YANBU at all. I have 4 dc, i can maintain a chat and watch my kids at the same time. Some people do class soft play as time off for them

ApproachingATunnel · 27/01/2018 22:38

I would have intervened if i saw 2 kids like that. You did nothing wrong. As an adult you are there to guide children and teach them right from wrong.
Your friend is not doing the job so you stepped in. Dont feel bad about it.

Poodletip · 27/01/2018 22:38

I have two boys, they argue like mad at times, but they do not physically hurt each other. I have never allowed it. I hate with a passion the "boys will be boys" attitude some people have.

BoffinMum · 27/01/2018 22:39

If it has gone feral it's OK to intervene. This sounds pretty feral.

LiamMyLiam · 27/01/2018 22:39

I hate it when mums let older siblings get away with being spiteful and violent to younger siblings. i have 0 respect for that sort of shit. YANBU.

thepatchworkcat · 27/01/2018 22:40

YWNBU. I hate all this boys will be boys stuff. My DS isn’t allowed to be violent!

BoffinMum · 27/01/2018 22:42

(Some woman gave me the 'you don't understand because you don't have children' lecture recently when I told her kids off for slamming and kicking public toilet doors much to the alarm of the stall occupants. I trumped her with the fact I have four, I am a qualified teacher, and I wouldn't let my children do that in a month of Sundays. My children, for once, were equally appalled at the kicking etc and actually egged me on to say something! )

QueenDramaLlama · 27/01/2018 22:46

YANBU
I don't know how some parents can watch their own children do this.

Idontdowindows · 27/01/2018 22:48

You were not unreasonable and I feel sorry for that young lad :(

Mrsmadevans · 27/01/2018 22:50

YWNBU OP

TinklyLittleLaugh · 27/01/2018 22:53

My sister has always let her two boys behave like that. At 12 the youngest is genuinely terrified of his 16 year old brother (who is twice his size) to the extent that he won't be alone with him. Poor kid has lots of mental health issues too, I imagine his brother is a factor. My sister just ignores it.

I have two boys and two girls, not perfect by any means, but thankfully none of them have ever even tried to hurt each other. My sister and I used to get really physical with each other when we were kids. It's horrible.

BlackberryandNettle · 27/01/2018 23:01

Ywnbu - weirdly I've seen two brothers like this at soft play, same sort of thing, the two brothers were attacking much younger kids though and mother stood by and ignored it.

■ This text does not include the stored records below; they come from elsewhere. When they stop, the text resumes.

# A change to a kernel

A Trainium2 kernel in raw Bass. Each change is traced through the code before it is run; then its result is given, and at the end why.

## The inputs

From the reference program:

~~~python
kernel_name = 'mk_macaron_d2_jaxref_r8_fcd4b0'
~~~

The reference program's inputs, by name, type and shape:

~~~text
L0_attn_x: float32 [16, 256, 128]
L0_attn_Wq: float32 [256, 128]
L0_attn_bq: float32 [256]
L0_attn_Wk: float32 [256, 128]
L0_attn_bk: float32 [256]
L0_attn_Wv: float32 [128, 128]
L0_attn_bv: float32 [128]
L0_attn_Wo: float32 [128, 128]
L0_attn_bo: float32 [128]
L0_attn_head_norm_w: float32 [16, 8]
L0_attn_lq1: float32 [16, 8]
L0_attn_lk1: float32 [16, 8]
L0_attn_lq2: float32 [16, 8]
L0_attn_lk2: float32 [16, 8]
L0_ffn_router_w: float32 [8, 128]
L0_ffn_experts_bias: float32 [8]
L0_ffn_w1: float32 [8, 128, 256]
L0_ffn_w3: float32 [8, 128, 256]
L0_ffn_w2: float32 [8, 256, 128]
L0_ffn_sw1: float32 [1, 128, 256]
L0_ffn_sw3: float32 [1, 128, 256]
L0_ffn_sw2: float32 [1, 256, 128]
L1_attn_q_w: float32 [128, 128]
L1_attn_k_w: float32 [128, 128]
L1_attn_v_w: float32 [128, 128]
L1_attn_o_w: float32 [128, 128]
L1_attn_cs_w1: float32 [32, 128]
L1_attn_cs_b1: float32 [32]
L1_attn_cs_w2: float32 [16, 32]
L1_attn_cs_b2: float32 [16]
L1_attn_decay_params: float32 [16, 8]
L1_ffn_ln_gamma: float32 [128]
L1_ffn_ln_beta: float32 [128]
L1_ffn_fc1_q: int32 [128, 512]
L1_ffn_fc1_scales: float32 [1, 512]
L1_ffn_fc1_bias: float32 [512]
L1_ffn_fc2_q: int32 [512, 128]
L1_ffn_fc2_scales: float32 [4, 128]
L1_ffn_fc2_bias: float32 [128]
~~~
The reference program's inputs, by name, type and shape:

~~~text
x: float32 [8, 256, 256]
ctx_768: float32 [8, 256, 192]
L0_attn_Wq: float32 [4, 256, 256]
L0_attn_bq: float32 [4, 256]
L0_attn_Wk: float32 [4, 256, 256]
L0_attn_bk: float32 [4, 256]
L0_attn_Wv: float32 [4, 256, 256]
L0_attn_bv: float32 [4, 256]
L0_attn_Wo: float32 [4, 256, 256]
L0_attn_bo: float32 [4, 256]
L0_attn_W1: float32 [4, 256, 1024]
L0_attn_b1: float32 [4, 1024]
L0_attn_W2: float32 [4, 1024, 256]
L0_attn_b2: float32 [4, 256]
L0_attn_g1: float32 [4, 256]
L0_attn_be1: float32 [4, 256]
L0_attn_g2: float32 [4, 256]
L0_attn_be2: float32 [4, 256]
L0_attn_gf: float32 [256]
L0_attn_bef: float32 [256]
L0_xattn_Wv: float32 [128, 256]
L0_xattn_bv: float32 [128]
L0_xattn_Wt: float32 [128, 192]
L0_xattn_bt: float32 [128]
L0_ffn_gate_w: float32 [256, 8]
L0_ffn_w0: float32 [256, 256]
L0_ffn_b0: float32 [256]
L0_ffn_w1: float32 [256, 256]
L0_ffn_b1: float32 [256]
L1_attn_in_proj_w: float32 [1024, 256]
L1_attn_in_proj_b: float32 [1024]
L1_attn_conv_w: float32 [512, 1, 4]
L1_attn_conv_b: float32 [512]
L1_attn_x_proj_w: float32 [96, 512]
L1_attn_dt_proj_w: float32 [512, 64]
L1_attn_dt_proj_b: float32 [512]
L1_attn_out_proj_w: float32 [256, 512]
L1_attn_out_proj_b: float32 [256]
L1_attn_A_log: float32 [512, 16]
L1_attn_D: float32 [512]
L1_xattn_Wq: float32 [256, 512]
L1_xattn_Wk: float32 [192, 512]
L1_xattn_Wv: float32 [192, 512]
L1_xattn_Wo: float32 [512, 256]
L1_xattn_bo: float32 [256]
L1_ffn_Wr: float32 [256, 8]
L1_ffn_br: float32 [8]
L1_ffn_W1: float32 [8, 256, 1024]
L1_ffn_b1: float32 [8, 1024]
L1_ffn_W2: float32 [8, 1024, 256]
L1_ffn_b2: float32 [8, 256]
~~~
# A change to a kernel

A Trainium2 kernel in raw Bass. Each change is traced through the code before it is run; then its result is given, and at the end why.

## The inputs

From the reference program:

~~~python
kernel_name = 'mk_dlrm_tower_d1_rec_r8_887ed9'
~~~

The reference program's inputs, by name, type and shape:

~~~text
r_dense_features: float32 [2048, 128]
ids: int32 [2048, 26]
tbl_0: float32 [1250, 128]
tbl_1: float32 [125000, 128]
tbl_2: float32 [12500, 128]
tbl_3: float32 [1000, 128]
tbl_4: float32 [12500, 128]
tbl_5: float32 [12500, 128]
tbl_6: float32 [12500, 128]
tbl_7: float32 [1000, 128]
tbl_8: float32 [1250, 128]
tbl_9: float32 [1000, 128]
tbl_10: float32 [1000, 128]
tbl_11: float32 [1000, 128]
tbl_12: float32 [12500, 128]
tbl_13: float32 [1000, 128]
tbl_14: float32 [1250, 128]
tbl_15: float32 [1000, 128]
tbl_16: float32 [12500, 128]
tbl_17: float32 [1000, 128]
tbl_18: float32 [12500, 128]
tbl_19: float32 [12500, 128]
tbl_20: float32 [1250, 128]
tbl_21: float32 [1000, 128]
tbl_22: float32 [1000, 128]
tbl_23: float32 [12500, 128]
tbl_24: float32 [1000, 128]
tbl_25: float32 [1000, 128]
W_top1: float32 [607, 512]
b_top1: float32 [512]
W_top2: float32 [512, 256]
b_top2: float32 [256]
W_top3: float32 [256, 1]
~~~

My ds isn't perfect and has lashed out a soft play, but he would be immediately told off/removed and has happened only rarely. These two brothers literally spent around an hour beating the other kids or each other. It's not normal to just ignore it and must have been terrifying for the smaller child, to be attacked and not have his parent intervene. It is possible for children to be abused by siblings.

Ssssurvey · 27/01/2018 23:01

Unfortunately when it comes to 'soft' play there are times you have to step in, as a poster upthread said you can get parents who believe it is latte and relaxation time.